Title: Integrating model abstraction into monitoring strategies Authors
|Guber, Andrey -|
|Yakirevich, Alex -|
|Feng, Pan -|
|Kuznetsov, Mikhail -|
|Van Genuchten, Martinus -|
|Cady, Ralph -|
|Nicholson, Thomas -|
Submitted to: Nureg Series
Publication Type: Government Publication
Publication Acceptance Date: February 20, 2013
Publication Date: N/A
Interpretive Summary: Modeling water flow and contaminant transport in variably saturated soils and ground water is the cornerstone of environmental and water resources management. Management-oriented modeling strives to strike a balance between the necessary level of details required and the feasibility of having good mathematical description of those details.

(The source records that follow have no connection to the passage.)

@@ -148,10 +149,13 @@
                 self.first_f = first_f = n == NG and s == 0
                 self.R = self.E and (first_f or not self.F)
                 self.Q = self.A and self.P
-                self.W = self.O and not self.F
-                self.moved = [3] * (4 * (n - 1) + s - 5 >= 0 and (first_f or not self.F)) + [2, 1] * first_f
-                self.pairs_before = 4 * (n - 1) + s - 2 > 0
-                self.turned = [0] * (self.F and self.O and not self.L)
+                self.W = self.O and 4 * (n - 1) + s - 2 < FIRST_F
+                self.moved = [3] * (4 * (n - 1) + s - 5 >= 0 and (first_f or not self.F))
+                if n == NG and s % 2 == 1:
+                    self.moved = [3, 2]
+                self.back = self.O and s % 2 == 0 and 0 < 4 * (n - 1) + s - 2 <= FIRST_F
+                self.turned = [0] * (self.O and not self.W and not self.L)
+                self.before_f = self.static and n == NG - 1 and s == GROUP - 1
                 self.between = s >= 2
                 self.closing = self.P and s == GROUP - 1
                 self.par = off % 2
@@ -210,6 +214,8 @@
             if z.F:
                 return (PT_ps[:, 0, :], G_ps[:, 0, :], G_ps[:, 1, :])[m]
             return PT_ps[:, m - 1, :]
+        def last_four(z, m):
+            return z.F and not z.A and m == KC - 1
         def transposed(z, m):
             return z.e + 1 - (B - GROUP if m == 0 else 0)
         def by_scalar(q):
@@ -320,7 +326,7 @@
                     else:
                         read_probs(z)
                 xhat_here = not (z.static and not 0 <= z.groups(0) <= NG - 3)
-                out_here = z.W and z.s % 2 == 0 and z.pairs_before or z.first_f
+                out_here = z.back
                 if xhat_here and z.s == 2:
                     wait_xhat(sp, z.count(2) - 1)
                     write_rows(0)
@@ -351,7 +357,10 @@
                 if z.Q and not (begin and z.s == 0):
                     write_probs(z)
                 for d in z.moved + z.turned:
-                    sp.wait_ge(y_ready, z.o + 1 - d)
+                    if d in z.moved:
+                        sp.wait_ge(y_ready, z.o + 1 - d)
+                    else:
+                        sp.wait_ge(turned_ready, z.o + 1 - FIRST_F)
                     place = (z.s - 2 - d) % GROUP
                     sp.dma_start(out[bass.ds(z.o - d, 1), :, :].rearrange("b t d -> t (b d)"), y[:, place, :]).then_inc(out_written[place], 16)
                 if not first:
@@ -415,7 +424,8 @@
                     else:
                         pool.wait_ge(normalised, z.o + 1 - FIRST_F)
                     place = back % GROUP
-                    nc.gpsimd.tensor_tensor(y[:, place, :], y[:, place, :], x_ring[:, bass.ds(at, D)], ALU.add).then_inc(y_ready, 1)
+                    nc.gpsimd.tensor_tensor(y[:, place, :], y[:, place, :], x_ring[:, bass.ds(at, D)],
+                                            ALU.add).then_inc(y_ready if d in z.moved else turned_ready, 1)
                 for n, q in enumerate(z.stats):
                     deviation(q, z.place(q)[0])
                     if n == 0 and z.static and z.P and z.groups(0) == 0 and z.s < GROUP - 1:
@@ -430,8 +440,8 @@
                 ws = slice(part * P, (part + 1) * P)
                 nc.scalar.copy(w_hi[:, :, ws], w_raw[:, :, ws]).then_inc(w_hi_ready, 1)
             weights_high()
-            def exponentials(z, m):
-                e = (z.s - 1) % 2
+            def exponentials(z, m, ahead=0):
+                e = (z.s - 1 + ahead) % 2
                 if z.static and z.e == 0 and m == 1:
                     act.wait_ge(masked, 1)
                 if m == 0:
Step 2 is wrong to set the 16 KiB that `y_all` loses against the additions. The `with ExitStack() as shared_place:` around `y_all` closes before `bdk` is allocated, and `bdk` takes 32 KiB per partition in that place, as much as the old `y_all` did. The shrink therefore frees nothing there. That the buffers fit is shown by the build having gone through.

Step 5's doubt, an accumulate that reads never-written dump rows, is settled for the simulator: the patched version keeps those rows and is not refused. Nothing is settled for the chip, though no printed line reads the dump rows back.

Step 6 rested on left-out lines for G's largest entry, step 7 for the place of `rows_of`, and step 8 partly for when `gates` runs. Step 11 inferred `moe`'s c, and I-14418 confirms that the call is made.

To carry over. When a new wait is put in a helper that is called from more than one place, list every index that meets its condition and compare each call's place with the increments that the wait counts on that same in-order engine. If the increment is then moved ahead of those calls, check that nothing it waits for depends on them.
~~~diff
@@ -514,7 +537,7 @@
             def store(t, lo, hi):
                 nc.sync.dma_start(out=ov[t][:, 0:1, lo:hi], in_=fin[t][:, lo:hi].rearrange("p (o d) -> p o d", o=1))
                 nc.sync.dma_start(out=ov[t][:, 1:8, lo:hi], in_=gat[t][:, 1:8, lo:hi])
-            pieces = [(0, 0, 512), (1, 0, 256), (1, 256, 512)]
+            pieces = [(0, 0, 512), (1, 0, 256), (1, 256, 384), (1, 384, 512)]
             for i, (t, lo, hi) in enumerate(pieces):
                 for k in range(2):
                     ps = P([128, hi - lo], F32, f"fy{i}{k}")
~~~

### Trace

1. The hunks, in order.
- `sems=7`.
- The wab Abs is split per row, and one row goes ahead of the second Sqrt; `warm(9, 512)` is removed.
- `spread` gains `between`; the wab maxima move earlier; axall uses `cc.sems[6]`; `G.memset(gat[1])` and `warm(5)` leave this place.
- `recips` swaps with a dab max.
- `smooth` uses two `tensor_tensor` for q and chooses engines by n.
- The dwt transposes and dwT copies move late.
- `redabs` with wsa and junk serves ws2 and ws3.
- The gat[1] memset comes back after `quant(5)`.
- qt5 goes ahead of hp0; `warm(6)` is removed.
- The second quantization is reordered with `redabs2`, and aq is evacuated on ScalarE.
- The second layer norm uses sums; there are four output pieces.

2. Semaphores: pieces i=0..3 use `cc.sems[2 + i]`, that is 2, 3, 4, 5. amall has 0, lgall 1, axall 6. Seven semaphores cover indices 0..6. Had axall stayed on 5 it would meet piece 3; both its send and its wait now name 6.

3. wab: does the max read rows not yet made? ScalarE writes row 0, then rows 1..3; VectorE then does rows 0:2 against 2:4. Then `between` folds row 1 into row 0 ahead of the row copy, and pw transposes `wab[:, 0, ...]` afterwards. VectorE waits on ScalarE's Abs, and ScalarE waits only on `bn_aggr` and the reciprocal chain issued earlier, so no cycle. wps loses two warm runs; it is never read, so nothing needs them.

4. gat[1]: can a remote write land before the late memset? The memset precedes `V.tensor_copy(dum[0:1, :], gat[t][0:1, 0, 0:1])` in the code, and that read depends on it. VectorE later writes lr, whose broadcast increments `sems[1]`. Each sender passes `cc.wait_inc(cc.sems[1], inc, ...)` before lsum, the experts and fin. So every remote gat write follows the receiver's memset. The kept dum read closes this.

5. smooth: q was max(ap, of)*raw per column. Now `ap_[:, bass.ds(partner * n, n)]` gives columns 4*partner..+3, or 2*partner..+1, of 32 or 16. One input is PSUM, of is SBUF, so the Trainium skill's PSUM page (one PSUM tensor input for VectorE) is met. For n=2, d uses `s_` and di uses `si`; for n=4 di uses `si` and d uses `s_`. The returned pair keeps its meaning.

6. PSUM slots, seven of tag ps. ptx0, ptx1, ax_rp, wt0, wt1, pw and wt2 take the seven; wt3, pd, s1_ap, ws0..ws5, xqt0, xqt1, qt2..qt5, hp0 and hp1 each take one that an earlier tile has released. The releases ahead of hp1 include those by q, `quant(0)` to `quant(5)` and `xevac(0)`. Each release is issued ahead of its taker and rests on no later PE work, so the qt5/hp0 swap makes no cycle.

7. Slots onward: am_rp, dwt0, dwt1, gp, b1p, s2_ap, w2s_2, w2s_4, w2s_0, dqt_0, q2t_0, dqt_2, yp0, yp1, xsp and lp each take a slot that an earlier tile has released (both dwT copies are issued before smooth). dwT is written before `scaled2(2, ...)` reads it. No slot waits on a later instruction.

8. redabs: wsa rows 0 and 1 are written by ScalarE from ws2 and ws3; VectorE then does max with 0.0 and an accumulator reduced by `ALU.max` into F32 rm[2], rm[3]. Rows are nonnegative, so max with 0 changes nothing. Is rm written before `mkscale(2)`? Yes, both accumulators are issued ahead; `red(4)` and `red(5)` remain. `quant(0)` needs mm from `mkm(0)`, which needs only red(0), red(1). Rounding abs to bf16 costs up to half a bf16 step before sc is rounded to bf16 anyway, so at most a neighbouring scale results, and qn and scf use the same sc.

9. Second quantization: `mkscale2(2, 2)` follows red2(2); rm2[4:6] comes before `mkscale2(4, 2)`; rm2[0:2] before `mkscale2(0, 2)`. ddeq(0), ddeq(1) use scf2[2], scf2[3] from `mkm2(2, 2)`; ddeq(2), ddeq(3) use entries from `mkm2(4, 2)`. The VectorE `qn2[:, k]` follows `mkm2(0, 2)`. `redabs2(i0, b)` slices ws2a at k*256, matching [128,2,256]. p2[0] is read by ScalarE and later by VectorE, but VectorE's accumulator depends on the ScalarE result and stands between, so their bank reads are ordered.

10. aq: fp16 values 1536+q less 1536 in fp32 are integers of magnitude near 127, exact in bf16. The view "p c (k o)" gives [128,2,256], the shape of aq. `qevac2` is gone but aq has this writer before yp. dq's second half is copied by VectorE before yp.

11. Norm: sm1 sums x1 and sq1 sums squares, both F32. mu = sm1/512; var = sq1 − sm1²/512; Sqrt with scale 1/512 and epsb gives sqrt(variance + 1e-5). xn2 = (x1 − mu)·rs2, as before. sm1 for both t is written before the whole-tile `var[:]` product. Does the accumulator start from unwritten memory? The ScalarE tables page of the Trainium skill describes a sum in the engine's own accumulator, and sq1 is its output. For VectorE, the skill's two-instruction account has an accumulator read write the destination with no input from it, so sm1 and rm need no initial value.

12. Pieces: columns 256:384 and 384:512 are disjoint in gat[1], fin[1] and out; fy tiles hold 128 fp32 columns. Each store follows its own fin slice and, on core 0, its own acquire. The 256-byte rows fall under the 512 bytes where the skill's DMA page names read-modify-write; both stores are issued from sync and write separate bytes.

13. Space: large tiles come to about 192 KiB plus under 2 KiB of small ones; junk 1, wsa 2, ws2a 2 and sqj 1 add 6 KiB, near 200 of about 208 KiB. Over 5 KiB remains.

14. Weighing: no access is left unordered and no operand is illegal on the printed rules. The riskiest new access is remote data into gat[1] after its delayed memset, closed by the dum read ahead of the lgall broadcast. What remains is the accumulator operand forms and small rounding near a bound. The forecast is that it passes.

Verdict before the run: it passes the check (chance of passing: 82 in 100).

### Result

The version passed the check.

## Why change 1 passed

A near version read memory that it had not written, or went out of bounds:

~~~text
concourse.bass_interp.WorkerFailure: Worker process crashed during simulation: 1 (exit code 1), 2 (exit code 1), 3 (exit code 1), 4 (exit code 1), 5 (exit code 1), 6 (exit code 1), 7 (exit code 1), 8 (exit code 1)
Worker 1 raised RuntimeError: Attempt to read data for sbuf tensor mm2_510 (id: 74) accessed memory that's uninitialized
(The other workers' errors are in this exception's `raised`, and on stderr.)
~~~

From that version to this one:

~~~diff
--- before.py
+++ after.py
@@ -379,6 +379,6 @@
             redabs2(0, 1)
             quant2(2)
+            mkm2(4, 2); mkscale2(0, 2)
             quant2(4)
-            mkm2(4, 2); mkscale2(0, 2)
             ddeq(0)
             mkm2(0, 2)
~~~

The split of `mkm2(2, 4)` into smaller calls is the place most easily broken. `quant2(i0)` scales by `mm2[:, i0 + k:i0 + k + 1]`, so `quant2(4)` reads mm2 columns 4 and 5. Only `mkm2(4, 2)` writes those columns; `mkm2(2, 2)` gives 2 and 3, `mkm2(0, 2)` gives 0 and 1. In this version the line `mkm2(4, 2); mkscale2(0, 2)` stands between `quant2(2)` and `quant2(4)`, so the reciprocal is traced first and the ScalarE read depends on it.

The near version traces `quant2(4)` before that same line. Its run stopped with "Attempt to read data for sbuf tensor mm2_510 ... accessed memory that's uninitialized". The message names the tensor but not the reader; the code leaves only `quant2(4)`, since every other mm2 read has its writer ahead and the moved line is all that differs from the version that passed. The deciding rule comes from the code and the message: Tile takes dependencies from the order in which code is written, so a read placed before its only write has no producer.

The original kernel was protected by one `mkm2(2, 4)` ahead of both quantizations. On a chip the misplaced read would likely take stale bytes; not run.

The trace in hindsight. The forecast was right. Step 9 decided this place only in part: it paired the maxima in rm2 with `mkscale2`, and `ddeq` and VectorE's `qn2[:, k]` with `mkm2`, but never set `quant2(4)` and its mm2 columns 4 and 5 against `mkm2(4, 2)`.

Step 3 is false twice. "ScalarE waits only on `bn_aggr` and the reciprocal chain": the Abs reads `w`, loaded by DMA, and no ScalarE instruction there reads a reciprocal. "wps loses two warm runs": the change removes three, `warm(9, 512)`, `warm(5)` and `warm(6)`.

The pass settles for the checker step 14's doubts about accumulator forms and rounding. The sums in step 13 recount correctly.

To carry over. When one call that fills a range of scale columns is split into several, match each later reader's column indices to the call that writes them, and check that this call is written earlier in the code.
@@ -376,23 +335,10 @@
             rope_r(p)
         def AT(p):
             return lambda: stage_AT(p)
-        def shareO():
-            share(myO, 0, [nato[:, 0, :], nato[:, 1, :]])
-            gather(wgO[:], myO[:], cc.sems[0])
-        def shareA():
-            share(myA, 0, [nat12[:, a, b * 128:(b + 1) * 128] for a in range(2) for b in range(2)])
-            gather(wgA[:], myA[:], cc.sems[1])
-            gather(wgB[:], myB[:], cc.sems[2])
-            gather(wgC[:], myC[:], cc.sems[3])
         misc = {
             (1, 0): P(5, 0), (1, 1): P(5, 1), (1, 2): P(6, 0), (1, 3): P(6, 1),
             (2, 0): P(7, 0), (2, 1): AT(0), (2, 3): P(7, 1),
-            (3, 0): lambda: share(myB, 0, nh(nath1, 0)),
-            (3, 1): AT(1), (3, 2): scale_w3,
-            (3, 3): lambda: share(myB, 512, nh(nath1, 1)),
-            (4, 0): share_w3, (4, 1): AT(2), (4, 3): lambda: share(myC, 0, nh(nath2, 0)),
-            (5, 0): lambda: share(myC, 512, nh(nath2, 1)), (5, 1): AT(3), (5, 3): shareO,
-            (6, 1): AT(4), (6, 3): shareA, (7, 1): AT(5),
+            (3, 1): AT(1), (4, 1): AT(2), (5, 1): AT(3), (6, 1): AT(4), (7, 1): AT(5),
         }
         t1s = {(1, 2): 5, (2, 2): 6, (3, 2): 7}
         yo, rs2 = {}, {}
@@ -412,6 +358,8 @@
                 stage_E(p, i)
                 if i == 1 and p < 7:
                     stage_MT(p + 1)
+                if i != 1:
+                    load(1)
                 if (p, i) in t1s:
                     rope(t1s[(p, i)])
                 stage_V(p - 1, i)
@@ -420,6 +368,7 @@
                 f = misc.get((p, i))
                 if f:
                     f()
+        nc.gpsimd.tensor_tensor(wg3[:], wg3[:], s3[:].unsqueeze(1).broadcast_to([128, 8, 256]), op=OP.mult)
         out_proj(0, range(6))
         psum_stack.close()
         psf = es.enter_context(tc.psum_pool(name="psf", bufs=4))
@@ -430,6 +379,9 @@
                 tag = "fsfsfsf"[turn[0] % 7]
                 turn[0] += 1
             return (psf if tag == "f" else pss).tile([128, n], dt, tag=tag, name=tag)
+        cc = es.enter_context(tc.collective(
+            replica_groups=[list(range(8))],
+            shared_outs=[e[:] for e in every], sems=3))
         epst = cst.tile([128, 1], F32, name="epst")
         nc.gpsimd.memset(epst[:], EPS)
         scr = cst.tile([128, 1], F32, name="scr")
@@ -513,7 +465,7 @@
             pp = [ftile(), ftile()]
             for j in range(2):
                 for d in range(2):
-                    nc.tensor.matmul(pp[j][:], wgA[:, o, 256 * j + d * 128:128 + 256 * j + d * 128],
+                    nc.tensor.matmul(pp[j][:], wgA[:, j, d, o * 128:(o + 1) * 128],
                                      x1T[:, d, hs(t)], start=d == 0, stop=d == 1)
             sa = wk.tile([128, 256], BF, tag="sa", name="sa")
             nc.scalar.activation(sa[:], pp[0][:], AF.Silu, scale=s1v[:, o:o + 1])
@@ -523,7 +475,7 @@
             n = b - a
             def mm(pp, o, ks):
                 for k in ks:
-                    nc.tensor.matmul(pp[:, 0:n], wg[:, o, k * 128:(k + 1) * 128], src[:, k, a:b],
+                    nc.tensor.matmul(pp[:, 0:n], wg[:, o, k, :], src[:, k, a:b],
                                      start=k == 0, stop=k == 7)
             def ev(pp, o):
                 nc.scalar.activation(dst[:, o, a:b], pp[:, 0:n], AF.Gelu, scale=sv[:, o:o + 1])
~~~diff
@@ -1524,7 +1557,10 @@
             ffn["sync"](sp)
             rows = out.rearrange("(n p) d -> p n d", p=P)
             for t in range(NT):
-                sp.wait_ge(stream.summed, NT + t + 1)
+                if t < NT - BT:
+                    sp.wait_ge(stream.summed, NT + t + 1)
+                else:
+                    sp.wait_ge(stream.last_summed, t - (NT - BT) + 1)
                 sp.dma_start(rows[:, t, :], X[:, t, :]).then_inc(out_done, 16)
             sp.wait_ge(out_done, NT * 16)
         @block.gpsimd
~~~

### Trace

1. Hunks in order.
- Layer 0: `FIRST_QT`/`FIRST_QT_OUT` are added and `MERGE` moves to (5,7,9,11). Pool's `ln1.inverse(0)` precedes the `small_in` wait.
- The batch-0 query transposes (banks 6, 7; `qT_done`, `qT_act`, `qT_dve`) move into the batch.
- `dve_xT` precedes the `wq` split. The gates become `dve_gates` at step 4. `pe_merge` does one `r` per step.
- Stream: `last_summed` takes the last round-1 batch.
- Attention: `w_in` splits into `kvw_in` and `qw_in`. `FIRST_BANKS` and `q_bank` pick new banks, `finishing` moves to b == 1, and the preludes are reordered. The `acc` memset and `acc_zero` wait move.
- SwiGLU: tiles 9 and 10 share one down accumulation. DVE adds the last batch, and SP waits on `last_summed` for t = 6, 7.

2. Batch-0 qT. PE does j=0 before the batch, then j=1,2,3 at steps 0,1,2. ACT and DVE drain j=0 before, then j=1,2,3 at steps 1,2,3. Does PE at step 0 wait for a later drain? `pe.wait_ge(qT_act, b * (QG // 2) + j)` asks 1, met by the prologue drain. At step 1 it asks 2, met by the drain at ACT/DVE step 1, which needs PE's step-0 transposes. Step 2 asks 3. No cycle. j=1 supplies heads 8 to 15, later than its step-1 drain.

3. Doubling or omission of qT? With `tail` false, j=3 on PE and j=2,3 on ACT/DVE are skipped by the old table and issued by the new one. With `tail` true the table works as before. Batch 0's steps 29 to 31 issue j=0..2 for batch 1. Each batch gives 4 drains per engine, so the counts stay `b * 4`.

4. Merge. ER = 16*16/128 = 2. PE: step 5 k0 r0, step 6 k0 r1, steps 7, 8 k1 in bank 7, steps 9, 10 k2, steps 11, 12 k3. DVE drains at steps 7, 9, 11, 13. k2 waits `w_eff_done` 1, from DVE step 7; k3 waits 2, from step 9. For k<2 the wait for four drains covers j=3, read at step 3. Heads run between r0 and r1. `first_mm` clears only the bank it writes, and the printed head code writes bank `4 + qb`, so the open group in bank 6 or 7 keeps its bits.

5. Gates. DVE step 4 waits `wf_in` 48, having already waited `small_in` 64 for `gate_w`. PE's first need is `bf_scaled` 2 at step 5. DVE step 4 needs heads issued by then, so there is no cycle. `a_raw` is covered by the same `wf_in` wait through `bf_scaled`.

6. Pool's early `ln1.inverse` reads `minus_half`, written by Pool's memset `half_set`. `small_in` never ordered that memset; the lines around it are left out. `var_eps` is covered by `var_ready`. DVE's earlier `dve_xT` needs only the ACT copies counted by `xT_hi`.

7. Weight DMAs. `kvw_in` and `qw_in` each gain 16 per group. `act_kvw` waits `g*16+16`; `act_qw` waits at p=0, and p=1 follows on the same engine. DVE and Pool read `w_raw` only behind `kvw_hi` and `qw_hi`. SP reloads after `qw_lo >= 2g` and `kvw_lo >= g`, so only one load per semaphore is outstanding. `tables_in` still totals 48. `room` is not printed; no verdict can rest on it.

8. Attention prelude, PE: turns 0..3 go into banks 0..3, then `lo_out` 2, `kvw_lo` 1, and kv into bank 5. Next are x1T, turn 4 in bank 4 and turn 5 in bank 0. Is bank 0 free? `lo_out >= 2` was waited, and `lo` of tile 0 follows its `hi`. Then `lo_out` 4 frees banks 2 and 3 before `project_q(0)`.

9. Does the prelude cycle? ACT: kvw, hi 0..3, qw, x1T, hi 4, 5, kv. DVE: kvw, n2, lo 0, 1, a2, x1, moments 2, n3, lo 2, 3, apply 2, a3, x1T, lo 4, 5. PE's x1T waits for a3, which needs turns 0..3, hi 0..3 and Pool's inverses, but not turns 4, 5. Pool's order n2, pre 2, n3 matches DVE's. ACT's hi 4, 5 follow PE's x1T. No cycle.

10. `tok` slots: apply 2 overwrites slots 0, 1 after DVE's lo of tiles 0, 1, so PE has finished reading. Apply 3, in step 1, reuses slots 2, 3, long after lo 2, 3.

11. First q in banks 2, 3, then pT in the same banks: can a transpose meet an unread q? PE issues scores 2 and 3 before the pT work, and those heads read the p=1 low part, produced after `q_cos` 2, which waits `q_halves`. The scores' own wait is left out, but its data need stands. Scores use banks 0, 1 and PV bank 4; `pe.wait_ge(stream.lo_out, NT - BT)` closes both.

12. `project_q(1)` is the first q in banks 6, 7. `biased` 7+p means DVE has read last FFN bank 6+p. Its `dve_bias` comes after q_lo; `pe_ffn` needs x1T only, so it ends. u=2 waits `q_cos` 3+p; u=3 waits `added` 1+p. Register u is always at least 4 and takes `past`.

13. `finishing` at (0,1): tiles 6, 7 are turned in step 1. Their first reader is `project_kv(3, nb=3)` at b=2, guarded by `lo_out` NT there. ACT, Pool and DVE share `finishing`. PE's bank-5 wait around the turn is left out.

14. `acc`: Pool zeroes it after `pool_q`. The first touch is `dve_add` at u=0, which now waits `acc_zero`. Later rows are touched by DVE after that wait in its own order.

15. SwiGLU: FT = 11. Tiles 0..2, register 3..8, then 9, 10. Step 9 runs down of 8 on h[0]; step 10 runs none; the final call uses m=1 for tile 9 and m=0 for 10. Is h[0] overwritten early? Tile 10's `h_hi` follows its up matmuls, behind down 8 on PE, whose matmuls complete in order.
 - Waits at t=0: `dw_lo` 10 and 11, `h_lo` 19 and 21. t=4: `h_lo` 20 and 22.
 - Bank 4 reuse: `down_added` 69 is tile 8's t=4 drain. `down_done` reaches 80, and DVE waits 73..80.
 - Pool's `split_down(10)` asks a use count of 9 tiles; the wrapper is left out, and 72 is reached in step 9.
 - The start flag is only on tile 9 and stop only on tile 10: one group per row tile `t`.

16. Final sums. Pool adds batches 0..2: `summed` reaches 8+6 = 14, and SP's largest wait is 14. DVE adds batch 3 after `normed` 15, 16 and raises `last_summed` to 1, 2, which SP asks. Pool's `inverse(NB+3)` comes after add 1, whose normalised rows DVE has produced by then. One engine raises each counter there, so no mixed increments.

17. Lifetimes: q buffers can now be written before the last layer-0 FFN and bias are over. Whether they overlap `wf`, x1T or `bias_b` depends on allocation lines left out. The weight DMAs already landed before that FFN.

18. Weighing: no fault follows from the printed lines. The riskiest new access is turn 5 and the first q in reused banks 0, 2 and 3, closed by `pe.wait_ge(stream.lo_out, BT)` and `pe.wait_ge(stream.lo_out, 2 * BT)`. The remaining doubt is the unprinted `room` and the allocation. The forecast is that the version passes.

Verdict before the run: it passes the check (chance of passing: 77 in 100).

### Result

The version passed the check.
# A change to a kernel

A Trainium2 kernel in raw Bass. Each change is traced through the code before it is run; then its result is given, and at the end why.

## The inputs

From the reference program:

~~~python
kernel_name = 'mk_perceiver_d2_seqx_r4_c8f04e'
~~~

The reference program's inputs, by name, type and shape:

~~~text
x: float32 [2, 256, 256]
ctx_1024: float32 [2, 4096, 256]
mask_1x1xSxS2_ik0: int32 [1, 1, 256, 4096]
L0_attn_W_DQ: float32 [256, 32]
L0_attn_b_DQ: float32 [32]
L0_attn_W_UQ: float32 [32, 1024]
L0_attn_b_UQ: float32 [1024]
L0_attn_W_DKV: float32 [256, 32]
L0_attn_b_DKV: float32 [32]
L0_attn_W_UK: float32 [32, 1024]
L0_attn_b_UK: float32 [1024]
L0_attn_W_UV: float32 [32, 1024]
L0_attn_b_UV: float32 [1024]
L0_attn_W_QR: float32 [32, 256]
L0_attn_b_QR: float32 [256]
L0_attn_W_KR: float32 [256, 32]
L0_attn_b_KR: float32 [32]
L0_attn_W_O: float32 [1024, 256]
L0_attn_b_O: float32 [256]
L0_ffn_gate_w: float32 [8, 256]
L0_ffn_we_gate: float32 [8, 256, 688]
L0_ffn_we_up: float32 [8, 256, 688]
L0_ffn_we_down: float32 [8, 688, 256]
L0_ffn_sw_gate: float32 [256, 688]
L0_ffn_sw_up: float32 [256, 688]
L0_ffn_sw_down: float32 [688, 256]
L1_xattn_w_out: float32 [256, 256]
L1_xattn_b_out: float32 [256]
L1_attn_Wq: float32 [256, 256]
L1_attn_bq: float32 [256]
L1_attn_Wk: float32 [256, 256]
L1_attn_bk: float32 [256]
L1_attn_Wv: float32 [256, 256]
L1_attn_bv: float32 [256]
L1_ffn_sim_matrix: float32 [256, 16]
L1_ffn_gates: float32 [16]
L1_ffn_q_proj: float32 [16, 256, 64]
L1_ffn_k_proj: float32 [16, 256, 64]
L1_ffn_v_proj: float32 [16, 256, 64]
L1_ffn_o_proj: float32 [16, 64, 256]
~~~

The methodology of finding such models, via simplification of more complex base models, is called model abstraction. We developed a systematic approach to model abstraction in our previous research. In this work, we used this systematic approach to develop a model abstraction method for a groundwater monitoring network design. Using state-of-the-art modeling tools in conjunction with the results of unique experiments on tracer transport in groundwater conducted at the Beltsville Agricultural Research Center OPE3 site, we documented the validity of this model abstraction method for use in groundwater monitoring design. This model abstraction method improved the accuracy of model predictions, and allowed for discrimination between conceptually different models. Results of this work are intended to be used in reviews of licensing applications to the U. S. Nuclear Regulatory commission, and are expected to be useful in a wide range of environmental and water resources management applications, as they provide methods and real-world examples of tailoring monitoring networks to different site-specific levels of information about subsurface material locations and properties.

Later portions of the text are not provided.